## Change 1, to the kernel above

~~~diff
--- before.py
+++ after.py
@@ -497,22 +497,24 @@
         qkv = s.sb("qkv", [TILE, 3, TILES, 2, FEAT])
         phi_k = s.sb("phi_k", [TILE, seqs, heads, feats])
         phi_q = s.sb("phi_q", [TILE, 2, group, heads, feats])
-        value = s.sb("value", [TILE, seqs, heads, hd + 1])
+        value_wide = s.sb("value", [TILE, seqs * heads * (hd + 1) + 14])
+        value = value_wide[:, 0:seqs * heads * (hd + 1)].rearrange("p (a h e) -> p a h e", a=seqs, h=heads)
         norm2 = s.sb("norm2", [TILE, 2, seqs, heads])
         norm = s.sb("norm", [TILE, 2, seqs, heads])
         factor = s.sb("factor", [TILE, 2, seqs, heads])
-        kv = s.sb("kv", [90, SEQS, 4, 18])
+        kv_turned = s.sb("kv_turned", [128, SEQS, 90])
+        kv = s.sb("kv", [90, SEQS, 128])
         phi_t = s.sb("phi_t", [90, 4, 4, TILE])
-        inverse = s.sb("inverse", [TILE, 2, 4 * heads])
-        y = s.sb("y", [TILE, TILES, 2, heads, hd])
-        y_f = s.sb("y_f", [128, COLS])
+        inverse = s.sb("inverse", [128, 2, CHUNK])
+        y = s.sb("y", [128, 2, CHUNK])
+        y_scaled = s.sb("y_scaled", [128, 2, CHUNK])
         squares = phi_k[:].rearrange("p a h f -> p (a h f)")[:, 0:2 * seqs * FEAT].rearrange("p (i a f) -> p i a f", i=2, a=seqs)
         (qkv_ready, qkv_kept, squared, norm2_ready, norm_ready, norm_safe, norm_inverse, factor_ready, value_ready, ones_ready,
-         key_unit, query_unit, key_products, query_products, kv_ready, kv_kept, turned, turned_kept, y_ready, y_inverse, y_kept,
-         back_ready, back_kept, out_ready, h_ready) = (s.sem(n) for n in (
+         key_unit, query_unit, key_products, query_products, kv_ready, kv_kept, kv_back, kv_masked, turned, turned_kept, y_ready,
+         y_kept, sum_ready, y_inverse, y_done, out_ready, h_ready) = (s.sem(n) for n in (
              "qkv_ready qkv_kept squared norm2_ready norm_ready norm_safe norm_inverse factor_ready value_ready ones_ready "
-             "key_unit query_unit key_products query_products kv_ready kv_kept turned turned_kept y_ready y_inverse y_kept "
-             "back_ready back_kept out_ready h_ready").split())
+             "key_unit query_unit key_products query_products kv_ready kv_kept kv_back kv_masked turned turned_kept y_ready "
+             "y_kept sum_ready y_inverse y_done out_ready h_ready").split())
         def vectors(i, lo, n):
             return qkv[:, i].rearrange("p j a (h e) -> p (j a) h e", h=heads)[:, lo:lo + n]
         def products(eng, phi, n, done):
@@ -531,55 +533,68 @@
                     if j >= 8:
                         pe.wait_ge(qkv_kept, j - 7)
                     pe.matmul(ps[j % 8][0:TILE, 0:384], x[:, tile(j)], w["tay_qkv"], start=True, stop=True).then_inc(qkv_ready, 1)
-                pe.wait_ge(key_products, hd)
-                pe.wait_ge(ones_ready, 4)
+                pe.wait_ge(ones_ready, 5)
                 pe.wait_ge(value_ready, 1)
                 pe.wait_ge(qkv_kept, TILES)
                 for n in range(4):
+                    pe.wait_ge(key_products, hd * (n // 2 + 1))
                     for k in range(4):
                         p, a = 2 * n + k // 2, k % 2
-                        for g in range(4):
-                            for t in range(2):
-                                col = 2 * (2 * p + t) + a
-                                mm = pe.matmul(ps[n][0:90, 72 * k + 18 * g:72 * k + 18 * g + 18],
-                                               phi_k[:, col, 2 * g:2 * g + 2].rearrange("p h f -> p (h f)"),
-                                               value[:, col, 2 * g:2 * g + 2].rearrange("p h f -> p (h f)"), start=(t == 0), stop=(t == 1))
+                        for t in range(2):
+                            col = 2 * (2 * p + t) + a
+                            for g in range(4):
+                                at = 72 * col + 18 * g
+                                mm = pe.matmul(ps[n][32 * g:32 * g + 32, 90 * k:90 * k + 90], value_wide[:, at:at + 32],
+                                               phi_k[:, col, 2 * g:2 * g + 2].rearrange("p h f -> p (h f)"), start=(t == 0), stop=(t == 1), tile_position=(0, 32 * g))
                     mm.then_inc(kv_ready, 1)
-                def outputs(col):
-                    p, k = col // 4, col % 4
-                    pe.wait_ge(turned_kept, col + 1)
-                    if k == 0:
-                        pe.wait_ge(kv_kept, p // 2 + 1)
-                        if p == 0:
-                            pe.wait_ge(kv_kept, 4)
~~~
◆ ◆ ◆ ◆ ◆ ◆ ◆
◆ EXERCISE: Word for word, reproduce the lines of the listing from the first one through the line containing "heads, hd + 1])", and no more.

◆ YOUR SOLUTION:
## Change 1, to the kernel above

~~~diff
--- before.py
+++ after.py
@@ -497,22 +497,24 @@
         qkv = s.sb("qkv", [TILE, 3, TILES, 2, FEAT])
         phi_k = s.sb("phi_k", [TILE, seqs, heads, feats])
         phi_q = s.sb("phi_q", [TILE, 2, group, heads, feats])
-        value = s.sb("value", [TILE, seqs, heads, hd + 1])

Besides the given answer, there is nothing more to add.